Asian Perspectives of Thomas Merton

by By Robert E. Daggy, Ph.D.

During Pope Francis’ recent visit to the United States, while addressing the Congress, he mentioned Fr. Thomas Merton. This is a reprint of an original article that we ran in an early print issue of the Inner Directions Journal.

THOMAS MERTON DIED IN BANGKOK, THAILAND, on December 10, 1968, a victim of an accidental electrocution. His death ironically occurred twenty-seven years to the day after his entrance into the Abbey of Gethsemani near Bardstown, Kentucky, on December 10, 1941.

Thomas MertonThis man, whose writings came to mean so much to people in all parts of the world, began his “journey,” as he often described his life, on January 31, 1915, in Prades, France, a small village near the Spanish border. He received his education in the United States, Bermuda, France, and England. His father died in 1931 when he was sixteen and, after a disastrous year at Cambridge University (1933-1934) in England, his British guardian sent him to the United States to be supervised, financially and otherwise, by his American grandparents. He attended Columbia University in New York City, receiving a bachelor’s degree in 1937 and a master’s degree in English in 1938. Merton dabbled with Communism and peace movements and apparently followed a “Bohemian” lifestyle, perhaps because his childhood had left him comfortable only with a lifestyle perceived as marginal (and one must say questionable) by the rest of society.

He converted to Roman Catholicism in 1938 and attempted to join the Franciscan Order, but was rejected. He then secured a job teaching English but continued to desire greater withdrawal from the world. In 1941, he entered the Order of Cistercians of the Strict Observance (or Trappists) at Gethsemani. The state of Kentucky was then sparsely populated and the abbey, or monastery, was in an area of dense hardwood forest, surrounded by ancient, eroded mountains called “knobs.” Merton was to live among these trees and knobs for the next twenty-seven years of his life. It was not an easy life, for when he entered the Order they still followed a medieval lifestyle based on prayer, silence, and work. Merton was given the religious name of “Louis” and was ordained a priest in 1949.

He had aspired to be a writer and had written several novels, mostly autobiographical, before entering Gethsemani. His search for himself and for God caused him to abandon these early aspirations for a time, though he continued to write poetry. His own inclinations and the requirements of his order, however, led him back to writing as part of his vocation as a monk. In 1948, his autobiography, the story of his conversion to Roman Catholicism and entrance into the monastery, was published. Called The Seven Storey Mountain (a reference to the levels of Dante’s purgatory), it was an immediate and phenomenal bestseller and brought him international recognition. Speaking from the margins of society, Merton touched a nerve in the post-World War II world, not just in the United States, but also in war-weary Europe and Latin America. During the next twenty years he produced an amazing number of books and articles and increasingly became a voice to be heard and reckoned with.

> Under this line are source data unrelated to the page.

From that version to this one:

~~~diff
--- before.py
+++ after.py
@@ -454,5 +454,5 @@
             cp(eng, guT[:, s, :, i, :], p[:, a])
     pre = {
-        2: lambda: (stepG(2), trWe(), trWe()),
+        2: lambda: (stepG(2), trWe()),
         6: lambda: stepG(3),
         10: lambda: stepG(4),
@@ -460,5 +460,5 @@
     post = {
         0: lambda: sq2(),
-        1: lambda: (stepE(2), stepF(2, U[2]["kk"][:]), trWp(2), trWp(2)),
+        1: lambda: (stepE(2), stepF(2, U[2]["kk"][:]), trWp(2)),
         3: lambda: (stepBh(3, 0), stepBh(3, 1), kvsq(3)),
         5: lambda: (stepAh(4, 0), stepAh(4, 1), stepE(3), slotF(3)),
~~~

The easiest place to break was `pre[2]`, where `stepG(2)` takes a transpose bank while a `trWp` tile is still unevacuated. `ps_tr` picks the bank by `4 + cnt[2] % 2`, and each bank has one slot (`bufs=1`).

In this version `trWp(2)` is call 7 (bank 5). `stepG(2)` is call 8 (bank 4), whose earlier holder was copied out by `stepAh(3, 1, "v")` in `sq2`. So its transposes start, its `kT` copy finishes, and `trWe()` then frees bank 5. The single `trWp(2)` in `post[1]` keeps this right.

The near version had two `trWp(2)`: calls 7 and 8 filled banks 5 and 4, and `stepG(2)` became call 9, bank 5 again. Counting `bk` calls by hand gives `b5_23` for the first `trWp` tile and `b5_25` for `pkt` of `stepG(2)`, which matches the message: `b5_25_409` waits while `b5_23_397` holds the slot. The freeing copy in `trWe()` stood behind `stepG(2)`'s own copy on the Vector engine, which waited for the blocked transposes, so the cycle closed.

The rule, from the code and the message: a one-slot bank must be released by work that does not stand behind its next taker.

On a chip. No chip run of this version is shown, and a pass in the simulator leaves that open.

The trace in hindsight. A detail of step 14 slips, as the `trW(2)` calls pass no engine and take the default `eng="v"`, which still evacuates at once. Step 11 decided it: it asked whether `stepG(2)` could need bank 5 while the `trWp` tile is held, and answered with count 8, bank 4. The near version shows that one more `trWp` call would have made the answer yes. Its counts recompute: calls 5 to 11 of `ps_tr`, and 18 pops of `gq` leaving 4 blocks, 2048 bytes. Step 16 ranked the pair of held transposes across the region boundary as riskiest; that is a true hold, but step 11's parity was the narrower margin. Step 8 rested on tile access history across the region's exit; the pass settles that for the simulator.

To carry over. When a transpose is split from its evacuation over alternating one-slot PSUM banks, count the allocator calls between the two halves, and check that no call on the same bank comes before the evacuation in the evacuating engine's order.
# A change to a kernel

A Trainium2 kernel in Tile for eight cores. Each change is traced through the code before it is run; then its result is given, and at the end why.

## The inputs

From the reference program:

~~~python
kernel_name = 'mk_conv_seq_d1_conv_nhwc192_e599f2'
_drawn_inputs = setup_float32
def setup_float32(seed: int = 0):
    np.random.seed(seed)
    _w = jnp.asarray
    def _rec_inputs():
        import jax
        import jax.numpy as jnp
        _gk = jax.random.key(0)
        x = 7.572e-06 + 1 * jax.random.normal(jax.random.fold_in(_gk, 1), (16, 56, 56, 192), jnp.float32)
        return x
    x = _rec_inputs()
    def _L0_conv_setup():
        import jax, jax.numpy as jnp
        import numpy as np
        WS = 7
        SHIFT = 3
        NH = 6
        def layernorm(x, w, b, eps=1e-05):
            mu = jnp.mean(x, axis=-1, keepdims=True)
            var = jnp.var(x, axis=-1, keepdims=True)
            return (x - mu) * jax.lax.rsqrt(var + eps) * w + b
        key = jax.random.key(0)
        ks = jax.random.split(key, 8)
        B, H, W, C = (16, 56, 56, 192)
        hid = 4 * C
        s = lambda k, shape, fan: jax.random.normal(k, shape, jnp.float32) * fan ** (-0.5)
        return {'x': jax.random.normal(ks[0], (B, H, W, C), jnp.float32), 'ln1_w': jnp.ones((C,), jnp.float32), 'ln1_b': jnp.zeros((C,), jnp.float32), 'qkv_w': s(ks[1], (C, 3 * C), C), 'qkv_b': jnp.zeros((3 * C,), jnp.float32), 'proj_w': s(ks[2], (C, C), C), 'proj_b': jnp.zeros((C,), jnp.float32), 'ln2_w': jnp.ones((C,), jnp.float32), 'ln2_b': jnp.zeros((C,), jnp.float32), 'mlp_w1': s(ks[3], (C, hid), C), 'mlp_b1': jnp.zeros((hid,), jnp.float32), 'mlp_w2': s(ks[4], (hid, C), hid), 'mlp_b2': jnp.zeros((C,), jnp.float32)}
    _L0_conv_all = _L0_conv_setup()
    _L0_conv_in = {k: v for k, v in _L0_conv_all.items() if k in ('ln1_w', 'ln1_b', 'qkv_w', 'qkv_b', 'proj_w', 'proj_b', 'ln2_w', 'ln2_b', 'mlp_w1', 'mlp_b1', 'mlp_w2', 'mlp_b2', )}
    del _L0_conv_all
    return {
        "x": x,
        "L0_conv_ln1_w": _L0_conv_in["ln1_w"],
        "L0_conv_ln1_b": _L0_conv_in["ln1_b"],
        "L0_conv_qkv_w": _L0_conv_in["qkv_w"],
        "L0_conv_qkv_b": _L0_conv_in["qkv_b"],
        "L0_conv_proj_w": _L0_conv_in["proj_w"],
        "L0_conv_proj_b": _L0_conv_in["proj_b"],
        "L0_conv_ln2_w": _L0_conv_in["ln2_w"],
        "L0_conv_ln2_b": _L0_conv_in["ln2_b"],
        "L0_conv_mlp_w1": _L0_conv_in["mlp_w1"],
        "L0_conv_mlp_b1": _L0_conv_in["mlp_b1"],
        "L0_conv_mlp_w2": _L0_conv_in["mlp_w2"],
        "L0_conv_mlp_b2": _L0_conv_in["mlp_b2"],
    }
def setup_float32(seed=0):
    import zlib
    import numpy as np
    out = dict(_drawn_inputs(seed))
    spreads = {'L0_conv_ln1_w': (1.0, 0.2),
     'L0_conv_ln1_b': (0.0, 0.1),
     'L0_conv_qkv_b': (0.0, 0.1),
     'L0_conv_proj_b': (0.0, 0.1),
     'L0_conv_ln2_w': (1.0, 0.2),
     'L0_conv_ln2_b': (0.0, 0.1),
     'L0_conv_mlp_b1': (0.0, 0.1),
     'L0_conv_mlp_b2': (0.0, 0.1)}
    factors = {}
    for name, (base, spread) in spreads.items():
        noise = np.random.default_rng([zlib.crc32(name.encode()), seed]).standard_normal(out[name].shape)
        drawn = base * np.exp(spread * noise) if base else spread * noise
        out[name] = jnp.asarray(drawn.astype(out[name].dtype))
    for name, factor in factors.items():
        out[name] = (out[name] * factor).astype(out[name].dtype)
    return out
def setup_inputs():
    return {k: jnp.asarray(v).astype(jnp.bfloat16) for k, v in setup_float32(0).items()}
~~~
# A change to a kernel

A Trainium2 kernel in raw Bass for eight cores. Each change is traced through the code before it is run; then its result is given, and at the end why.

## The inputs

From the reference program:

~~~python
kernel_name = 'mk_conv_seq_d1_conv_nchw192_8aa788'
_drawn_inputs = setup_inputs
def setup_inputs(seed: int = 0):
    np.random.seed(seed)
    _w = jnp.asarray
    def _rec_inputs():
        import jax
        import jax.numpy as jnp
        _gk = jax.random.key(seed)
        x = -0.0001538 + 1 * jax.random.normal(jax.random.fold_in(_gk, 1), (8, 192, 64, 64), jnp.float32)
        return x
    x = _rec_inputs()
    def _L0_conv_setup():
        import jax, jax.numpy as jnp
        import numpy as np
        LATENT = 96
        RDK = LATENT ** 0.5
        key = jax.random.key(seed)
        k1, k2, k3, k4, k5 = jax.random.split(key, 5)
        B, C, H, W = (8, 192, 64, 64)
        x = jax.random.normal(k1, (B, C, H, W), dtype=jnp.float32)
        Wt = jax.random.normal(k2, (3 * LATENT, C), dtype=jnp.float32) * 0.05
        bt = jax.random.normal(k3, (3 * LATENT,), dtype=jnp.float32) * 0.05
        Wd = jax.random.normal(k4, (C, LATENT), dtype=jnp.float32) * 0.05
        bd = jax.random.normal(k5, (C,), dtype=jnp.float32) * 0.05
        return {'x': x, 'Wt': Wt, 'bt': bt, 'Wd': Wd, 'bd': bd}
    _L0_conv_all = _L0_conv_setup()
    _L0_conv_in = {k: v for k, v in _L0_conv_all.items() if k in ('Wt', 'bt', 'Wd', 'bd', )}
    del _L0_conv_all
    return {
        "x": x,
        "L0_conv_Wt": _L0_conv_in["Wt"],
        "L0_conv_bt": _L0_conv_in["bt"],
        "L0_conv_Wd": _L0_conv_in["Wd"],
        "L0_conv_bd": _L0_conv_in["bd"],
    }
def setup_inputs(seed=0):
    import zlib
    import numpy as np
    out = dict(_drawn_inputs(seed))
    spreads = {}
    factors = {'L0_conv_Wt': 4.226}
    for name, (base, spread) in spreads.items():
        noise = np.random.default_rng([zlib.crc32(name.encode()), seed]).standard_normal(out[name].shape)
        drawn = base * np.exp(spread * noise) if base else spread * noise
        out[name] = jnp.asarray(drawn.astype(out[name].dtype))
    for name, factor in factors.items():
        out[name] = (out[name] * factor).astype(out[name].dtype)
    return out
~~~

Merton entered Gethsemani to withdraw from the world and to live on its fringes in silence and solitude. His early writings, those from the 1940s and into the 1950s, tended to be ascetic, other-worldly, colored by a conviction of the complete separation of God and the world. Yet, despite this desire for withdrawal and the expression of it in his early writings, Merton was never quite able to withdraw totally from the world.

Although he was initially preoccupied with Eastern teachings in his college days, he began to study the Zen Masters seriously in the late fifties. His writings and taped lectures on Eastern traditions helped to introduce them to American readers—Taoism, Confucianism, Zen Buddhism, Sufism, and Austronesian spirituality. Through his wide correspondence (he basically never left the monastery), he engaged in dialogue with scholars and leaders of Hinduism, Islam, Judaism, and other religious traditions. His book, The Way of Chuang Tzu, he admitted frankly was one of his favorites.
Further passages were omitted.